▸ Task prompt: Where the word "lines" appears in a line of the entries below, count that line and give the total alone.

▸ Data section:
•••••

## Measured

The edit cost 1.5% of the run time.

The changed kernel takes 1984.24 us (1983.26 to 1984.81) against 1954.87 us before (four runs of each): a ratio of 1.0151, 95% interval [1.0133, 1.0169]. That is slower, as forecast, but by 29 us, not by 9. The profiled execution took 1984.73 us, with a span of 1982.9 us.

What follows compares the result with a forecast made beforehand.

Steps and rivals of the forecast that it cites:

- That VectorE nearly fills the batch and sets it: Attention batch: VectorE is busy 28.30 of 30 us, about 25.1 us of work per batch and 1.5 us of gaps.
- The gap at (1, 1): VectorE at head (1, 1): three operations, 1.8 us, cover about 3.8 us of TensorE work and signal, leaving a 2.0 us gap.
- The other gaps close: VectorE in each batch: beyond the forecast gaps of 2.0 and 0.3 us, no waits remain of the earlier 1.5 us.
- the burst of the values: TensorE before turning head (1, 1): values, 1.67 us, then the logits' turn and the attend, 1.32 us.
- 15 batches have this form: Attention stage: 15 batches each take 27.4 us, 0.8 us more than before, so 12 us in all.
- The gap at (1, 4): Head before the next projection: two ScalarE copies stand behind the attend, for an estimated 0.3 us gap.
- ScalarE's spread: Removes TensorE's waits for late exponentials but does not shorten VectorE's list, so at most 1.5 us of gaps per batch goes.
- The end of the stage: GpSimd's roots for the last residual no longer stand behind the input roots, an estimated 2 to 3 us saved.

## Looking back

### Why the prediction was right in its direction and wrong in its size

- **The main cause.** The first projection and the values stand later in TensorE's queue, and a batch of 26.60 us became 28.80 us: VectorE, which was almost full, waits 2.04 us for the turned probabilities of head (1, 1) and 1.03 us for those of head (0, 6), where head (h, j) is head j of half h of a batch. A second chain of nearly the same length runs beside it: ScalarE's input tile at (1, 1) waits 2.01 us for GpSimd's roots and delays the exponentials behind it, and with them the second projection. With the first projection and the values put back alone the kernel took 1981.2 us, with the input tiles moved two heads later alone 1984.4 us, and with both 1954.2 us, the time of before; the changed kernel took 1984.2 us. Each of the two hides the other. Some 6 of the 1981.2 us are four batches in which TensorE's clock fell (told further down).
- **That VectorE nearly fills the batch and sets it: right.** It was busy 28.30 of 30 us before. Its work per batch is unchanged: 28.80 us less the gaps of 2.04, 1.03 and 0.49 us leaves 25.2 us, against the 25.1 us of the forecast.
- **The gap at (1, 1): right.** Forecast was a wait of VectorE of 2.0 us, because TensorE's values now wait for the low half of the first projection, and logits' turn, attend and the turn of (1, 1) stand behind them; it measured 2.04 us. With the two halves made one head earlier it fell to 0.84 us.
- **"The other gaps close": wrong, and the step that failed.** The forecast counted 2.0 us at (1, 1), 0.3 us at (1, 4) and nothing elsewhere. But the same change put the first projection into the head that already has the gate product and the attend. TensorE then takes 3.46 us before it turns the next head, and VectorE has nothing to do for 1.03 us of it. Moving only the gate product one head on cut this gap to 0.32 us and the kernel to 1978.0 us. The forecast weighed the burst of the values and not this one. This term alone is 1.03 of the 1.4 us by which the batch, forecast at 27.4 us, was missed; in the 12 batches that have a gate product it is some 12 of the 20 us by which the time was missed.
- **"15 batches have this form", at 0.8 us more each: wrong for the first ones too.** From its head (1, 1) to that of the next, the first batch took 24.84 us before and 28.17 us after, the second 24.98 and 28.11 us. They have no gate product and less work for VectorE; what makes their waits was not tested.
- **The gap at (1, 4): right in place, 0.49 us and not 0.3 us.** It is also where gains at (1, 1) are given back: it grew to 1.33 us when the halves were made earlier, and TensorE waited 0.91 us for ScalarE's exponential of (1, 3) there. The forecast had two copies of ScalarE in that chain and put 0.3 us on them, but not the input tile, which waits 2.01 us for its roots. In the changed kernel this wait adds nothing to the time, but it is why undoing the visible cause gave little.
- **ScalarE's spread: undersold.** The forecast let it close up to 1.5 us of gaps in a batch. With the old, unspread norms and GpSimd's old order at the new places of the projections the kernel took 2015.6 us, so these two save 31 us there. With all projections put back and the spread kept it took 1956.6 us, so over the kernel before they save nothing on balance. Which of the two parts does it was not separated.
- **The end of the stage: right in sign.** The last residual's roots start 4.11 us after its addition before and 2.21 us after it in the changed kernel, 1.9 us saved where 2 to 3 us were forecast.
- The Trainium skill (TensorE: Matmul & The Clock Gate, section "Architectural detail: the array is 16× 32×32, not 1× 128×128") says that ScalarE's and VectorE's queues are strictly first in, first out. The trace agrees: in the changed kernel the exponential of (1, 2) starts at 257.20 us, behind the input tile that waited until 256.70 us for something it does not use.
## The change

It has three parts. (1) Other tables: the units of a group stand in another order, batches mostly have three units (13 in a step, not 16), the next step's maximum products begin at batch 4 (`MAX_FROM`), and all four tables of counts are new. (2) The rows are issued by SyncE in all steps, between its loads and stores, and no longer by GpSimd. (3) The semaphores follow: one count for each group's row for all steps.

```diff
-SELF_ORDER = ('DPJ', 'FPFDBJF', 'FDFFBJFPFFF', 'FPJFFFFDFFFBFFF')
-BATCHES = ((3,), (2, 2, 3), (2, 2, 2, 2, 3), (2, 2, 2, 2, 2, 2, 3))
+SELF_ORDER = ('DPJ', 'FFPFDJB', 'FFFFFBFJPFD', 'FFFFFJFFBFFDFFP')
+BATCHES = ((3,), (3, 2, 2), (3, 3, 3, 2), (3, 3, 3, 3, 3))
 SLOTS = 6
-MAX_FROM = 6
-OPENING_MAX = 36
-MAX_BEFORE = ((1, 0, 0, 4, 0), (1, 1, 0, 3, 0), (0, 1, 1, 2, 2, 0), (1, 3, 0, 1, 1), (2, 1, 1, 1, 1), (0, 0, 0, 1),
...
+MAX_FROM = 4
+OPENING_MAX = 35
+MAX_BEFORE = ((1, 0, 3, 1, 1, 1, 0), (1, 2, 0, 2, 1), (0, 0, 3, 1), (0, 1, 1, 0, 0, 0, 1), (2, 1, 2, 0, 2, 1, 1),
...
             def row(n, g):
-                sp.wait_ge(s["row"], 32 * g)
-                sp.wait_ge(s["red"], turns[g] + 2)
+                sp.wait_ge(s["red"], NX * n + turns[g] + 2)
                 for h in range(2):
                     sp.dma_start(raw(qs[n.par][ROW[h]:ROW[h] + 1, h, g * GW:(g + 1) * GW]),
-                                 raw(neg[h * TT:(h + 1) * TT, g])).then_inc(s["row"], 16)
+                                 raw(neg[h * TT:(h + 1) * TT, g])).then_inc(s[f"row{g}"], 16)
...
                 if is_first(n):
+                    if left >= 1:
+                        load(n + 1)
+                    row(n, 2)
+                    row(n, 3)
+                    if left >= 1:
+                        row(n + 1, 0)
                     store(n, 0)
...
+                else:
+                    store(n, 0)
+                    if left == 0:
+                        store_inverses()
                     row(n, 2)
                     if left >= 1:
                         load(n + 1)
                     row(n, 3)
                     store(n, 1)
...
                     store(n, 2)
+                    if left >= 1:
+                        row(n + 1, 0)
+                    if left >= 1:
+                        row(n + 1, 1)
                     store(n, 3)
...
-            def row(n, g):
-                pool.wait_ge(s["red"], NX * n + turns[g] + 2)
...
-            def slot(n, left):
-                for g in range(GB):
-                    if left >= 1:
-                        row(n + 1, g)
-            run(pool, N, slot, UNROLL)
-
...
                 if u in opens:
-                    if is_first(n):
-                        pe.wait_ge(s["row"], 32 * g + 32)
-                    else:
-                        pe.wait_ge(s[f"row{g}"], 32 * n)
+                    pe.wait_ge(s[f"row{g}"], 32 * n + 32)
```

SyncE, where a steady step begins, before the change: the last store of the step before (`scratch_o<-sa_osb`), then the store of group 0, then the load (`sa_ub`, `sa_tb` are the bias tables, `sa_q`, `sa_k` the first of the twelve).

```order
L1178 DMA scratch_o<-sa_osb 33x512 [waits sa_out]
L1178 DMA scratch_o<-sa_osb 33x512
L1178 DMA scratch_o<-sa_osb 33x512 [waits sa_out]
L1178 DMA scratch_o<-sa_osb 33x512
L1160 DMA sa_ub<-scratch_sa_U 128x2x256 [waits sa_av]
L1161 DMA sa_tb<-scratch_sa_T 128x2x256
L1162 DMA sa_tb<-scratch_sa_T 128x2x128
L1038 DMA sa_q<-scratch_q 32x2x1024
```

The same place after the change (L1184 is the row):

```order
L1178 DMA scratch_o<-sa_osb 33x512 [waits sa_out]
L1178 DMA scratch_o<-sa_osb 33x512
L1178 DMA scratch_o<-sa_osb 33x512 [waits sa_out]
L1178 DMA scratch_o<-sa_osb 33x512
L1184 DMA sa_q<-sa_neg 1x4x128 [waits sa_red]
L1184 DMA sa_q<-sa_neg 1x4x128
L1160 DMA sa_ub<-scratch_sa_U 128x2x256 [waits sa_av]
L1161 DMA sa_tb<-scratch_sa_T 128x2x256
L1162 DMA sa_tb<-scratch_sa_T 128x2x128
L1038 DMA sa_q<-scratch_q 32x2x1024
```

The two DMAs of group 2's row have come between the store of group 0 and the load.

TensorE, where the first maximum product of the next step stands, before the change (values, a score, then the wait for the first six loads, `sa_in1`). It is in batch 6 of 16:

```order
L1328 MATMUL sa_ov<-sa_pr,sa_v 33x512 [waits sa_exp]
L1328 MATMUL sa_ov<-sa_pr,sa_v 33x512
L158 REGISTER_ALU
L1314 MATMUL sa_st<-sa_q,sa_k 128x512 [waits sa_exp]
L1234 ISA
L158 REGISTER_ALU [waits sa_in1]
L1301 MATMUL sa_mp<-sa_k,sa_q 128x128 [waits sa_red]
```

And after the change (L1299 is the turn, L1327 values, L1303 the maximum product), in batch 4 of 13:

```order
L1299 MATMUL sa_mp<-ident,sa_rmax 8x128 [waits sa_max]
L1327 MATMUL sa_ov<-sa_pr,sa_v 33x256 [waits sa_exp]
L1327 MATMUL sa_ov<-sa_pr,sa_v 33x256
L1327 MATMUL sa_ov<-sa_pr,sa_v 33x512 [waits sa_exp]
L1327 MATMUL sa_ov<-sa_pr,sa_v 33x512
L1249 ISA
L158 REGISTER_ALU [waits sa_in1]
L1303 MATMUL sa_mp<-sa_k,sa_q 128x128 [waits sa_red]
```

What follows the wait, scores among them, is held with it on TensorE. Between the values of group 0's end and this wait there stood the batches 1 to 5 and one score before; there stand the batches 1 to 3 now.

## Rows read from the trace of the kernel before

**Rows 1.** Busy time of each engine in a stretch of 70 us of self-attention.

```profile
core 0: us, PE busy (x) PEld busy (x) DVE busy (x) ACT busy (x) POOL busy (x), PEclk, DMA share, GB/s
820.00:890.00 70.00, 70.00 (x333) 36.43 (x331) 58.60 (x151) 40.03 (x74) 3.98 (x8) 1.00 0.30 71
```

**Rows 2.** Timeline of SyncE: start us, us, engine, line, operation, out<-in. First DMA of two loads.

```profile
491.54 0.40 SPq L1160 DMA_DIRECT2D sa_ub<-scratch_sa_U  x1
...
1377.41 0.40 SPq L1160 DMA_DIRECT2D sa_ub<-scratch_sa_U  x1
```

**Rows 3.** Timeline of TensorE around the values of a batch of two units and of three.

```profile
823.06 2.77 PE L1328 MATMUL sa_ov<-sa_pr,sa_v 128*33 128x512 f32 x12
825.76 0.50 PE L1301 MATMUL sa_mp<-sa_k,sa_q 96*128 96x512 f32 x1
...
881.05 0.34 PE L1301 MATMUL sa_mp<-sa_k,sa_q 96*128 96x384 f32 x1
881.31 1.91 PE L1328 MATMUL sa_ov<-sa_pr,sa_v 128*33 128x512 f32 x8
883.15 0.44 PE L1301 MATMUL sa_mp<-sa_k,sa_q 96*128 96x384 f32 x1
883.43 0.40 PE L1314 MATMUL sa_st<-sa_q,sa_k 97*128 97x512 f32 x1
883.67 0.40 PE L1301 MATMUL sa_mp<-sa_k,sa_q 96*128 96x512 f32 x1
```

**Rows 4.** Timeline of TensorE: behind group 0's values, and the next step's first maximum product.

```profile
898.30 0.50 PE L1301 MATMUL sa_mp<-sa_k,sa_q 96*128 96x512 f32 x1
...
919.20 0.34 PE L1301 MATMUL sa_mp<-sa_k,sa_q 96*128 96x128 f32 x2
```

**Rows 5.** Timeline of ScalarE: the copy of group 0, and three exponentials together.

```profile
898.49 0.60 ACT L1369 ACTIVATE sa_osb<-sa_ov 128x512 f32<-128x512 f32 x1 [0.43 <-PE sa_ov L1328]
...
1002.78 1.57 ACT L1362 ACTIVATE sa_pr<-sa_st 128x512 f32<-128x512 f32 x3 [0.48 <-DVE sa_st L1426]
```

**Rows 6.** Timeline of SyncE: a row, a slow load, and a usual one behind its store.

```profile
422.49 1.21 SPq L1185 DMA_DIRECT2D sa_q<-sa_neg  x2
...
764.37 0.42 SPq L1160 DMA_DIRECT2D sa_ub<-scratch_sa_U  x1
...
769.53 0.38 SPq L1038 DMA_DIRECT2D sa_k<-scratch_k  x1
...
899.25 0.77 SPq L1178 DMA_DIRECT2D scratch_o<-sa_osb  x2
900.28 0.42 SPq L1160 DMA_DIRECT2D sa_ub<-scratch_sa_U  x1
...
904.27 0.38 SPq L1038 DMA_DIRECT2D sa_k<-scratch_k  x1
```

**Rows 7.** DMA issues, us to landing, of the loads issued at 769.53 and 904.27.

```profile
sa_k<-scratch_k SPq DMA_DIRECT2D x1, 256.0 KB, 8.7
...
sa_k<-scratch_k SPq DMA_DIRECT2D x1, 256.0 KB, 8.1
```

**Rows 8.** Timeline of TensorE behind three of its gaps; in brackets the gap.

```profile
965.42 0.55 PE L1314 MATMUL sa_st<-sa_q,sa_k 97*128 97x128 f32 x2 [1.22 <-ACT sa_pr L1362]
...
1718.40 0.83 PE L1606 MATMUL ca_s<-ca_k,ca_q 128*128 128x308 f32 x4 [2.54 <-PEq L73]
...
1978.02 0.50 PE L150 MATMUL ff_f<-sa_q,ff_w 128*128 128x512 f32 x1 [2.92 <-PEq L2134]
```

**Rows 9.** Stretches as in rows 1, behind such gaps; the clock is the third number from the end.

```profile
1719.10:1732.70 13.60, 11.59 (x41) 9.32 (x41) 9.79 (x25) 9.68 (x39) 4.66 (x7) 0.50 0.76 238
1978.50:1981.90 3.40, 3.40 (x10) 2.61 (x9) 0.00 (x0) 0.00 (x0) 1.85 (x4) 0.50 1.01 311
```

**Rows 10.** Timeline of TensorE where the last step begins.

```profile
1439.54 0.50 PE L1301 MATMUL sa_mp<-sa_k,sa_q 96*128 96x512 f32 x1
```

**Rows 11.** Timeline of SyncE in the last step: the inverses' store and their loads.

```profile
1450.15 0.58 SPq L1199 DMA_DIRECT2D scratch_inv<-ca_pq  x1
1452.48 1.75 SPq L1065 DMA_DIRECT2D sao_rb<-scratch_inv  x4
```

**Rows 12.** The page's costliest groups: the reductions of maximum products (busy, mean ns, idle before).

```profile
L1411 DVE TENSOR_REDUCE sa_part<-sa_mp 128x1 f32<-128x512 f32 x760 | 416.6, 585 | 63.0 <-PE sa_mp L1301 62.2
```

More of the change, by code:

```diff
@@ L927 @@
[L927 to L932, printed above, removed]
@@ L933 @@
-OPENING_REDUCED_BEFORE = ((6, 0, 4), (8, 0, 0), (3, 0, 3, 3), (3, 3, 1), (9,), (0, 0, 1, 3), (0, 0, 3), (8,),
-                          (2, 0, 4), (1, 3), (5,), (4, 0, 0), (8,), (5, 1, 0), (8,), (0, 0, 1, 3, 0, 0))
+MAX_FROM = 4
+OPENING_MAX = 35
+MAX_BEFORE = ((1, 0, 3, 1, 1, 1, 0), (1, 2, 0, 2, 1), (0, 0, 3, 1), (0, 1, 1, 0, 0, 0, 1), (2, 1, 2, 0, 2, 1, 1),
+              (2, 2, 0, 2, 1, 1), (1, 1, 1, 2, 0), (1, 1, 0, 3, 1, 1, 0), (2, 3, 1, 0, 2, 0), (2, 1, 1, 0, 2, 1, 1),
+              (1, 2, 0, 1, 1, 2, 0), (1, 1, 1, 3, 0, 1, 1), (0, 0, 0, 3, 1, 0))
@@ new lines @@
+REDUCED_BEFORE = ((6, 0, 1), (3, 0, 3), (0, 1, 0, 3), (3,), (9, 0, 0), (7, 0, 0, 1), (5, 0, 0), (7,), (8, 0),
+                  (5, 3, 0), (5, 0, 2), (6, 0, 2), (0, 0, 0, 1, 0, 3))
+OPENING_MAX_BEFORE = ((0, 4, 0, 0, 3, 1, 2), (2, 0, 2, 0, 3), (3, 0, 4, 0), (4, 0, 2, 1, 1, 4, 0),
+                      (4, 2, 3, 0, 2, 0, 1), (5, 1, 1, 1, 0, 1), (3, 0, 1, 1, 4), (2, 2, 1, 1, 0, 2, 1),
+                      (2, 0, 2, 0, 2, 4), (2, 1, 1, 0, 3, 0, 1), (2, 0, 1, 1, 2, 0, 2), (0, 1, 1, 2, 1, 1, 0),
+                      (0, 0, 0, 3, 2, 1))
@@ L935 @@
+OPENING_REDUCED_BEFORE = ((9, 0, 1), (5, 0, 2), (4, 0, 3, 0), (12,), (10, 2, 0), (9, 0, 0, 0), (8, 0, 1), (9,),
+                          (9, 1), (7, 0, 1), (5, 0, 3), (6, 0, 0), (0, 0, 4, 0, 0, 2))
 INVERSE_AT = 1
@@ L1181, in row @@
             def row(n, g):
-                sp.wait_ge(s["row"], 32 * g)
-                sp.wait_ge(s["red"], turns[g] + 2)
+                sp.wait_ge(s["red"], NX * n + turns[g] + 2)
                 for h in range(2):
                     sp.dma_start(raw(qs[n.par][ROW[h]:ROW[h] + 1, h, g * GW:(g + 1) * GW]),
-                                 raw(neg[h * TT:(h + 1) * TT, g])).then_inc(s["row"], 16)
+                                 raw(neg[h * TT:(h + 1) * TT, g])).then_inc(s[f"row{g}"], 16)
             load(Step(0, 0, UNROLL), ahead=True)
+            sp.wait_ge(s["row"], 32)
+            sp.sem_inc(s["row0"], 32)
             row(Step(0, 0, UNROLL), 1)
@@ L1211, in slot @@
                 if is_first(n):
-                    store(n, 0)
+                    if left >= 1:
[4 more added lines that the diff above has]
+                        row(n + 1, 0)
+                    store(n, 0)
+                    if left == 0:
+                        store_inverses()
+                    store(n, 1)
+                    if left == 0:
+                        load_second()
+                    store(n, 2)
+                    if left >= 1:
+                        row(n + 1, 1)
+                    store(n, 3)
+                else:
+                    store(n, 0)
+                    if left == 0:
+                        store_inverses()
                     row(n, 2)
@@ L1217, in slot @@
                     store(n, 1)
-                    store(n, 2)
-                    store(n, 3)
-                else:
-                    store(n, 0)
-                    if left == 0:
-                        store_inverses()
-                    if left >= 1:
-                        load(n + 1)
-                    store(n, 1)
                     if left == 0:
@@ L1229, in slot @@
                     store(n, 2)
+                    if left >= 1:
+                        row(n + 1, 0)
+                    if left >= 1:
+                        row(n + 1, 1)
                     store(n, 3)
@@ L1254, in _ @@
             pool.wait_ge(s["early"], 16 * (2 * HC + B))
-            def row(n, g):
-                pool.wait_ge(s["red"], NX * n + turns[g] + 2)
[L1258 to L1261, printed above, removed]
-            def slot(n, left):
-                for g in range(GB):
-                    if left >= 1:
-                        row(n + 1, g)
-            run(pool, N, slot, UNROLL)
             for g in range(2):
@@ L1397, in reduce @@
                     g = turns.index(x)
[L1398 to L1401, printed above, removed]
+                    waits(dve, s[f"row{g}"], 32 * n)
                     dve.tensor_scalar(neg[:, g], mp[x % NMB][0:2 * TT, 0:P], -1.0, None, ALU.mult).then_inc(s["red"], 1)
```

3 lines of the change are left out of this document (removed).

•••••

▸ Solution for this problem: 3